‘It’s justice for Sammantha’ — cousins convicted of teenage girl’s murder

From reporter Nathan McIntire:

BURBANK – Emotions boiled over in a courtroom Tuesday as a jury found Monrovia cousins Nickelis and Rayshawn Blackwell guilty of gunning down 16-year-old Sammantha Salas in a hail of machine gun fire two years ago.
Several of the Blackwells’ relatives and friends let out wailing cries before storming out of the Burbank courtroom as a clerk announced guilty verdicts on eight counts against the two, including first-degree murder and attempted murder.
“A murder case where a 16-year-old is killed is up there with one of the most heinous crimes you can have,” Deputy District Attorney Joe Porras said after the verdicts. “To get justice in a case like this is satisfying to the victims, to the victims’ families and the community.”

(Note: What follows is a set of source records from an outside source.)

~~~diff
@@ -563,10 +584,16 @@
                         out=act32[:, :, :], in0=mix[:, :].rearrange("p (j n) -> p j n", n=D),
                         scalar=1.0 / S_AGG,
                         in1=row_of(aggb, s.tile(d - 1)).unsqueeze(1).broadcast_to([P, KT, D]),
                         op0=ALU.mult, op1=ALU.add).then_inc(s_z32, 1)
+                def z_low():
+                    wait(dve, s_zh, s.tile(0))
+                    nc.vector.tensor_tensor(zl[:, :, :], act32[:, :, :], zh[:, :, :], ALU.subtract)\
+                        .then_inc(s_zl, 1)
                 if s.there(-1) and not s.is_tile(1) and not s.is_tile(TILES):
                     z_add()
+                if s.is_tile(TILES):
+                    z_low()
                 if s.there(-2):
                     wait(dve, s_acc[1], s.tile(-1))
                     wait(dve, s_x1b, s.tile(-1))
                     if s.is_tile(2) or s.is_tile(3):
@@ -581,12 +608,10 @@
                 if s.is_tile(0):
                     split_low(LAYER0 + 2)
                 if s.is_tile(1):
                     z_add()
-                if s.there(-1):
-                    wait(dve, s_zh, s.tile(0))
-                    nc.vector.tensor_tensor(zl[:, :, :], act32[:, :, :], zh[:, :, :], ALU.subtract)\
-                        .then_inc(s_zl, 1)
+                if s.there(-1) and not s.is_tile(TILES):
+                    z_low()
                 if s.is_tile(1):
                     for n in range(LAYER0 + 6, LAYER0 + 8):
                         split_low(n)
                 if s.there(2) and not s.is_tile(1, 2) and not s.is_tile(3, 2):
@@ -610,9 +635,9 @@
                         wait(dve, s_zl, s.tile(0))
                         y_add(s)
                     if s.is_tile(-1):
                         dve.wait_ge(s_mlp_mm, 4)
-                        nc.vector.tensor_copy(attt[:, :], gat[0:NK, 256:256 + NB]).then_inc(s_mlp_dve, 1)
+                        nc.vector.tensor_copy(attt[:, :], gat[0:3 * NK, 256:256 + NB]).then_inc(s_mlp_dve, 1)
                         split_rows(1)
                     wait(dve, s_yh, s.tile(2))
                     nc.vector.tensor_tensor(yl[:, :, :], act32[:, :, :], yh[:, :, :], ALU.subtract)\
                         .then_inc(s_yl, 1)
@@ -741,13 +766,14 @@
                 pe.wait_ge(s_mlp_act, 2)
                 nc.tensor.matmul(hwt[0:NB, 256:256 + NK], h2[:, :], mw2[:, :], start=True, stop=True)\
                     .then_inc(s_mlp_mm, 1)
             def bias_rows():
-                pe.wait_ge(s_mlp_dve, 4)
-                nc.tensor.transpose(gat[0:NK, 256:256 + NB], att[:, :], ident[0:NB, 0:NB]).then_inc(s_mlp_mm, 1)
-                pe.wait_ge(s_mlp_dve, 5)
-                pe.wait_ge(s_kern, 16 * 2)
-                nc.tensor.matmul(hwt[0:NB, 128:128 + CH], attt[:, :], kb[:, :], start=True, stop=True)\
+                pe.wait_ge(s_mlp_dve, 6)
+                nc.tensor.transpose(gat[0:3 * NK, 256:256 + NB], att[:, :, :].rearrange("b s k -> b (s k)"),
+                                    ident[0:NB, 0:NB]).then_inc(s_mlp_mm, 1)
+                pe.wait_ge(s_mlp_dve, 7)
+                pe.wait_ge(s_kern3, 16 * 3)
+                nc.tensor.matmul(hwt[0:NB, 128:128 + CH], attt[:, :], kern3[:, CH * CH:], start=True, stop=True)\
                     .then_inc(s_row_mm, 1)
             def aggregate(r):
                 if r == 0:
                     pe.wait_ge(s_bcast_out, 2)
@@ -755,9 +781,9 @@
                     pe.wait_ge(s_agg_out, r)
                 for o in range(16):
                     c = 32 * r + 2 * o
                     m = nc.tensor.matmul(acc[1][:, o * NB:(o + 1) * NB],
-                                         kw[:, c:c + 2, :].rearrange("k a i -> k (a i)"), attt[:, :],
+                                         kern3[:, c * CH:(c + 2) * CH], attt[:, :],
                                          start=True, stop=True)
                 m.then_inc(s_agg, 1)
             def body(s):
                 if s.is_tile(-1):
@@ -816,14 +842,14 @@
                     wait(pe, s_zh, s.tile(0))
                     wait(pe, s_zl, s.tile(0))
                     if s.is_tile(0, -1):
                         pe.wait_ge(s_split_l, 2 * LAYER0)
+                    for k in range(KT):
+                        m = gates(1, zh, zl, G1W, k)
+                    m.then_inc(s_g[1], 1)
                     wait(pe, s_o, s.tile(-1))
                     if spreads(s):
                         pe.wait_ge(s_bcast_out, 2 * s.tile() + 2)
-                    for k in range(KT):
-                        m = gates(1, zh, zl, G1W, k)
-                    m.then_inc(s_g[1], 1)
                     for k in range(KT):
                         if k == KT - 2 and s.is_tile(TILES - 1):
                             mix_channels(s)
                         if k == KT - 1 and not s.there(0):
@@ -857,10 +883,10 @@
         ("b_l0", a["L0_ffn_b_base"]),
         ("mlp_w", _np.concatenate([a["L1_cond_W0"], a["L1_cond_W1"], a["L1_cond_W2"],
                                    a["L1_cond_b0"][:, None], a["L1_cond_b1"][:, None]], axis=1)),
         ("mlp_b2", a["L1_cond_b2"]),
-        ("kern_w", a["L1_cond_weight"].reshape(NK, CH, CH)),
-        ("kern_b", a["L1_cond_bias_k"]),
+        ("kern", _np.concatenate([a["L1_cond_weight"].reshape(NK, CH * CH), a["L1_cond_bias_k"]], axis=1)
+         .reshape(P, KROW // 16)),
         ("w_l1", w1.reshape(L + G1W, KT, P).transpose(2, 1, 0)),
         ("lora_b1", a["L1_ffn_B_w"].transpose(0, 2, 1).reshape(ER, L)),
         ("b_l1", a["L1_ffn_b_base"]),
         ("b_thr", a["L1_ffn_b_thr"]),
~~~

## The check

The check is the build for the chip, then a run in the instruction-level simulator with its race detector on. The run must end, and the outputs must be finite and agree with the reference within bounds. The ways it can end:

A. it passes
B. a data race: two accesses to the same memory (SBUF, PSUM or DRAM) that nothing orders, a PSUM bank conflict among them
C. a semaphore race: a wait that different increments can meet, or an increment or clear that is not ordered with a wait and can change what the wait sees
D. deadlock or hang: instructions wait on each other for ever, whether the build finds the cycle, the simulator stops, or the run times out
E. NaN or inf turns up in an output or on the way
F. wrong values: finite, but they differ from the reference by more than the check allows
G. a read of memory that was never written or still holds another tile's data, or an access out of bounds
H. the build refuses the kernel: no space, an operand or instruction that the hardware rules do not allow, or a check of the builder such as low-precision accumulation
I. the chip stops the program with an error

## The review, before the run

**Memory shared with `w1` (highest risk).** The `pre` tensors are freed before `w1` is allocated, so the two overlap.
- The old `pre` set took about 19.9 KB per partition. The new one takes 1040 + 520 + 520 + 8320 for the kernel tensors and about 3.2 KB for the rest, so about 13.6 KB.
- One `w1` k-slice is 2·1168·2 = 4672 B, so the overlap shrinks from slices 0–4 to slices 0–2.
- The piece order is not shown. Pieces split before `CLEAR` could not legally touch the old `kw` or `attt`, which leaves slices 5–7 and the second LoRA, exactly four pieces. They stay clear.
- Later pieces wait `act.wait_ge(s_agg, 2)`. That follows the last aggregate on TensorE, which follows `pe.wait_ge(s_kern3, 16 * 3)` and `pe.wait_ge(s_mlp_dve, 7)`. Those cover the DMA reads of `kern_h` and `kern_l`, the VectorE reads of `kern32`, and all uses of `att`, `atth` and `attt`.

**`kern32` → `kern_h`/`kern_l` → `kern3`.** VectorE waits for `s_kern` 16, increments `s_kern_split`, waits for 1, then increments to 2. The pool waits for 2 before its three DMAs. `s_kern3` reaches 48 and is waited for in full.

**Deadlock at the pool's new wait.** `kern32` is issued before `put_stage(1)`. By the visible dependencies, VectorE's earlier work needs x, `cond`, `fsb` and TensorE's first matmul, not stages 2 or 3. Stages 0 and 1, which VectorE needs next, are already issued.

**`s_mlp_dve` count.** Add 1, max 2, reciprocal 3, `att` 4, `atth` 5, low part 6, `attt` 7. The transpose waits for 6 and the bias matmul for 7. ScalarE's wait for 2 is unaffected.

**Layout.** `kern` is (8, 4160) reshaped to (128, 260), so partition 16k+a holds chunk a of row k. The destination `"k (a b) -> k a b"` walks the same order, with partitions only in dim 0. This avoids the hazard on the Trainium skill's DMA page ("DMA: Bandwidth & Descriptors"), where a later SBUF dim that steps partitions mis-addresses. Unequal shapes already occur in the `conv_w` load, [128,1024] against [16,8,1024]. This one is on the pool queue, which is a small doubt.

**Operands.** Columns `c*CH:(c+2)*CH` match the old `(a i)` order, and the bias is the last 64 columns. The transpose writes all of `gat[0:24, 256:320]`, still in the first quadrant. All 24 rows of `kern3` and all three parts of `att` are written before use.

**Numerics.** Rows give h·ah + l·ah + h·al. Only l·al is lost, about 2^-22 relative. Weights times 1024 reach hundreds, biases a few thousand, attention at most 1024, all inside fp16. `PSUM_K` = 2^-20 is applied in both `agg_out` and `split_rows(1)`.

The Blackwells each now face five terms of life in prison. They are scheduled to be sentenced Aug. 24, Porras said.
Salas’ mother, Jeanette Chavez, said the verdicts were “beyond relief.”
“The bottom line — it’s justice for Sammantha,” Chavez said. “I know she’s proud of us, because we worked really hard. Seeing these guys off the street so they won’t harm another family — that was the bottom line.”
The cousins stared straight ahead as the verdicts were read. But Nickelis Blackwell unleashed a tirade of expletives as deputies led him away in handcuffs.
Rayshawn Blackwell looked back into the audience, smiled and said, “It’s all right. We’ll be back.”
Nickelis’ attorney, Thomas White, said his client was upset at the prospect of spending the rest of his life in prison.
“They’re looking at several hundred years, and no one on this earth will be alive to see them get out of custody,” said Geoffrey Pope, Rayshawn Blackwell’s attorney.
Salas was gunned down as she walked with two friends in the 2500 block of Peck Road in an unincorporated county area near Monrovia on Jan. 26, 2008. One of her friends, a teenage girl, was severely wounded but recovered. A second friend ran away and escaped injury.
Detectives said the teens were caught up in a string of retaliatory gang shootings in Monrovia, Duarte and unincorporated Los Angeles County in late 2007 and early 2008 that left four people dead and several others wounded.
Salas and the wounded teen were not involved in gangs, detectives said.
Prosecutors told jurors the Blackwells were distraught the night of the shooting, after attending the funeral of their uncle. Sanders Rollins, 64, was gunned down 12 days earlier by members of Monrovia Nuevo Varrio, a Latino gang.
The Blackwells are members of the primarily black Duroc Crips, Porras told jurors during the trial.
Jurors also convicted the Blackwells of attempted murder for a Jan. 14, 2008, shooting that targeted the father of a man now charged in Rollins’ murder.
The Rollins case has yet to go to trial.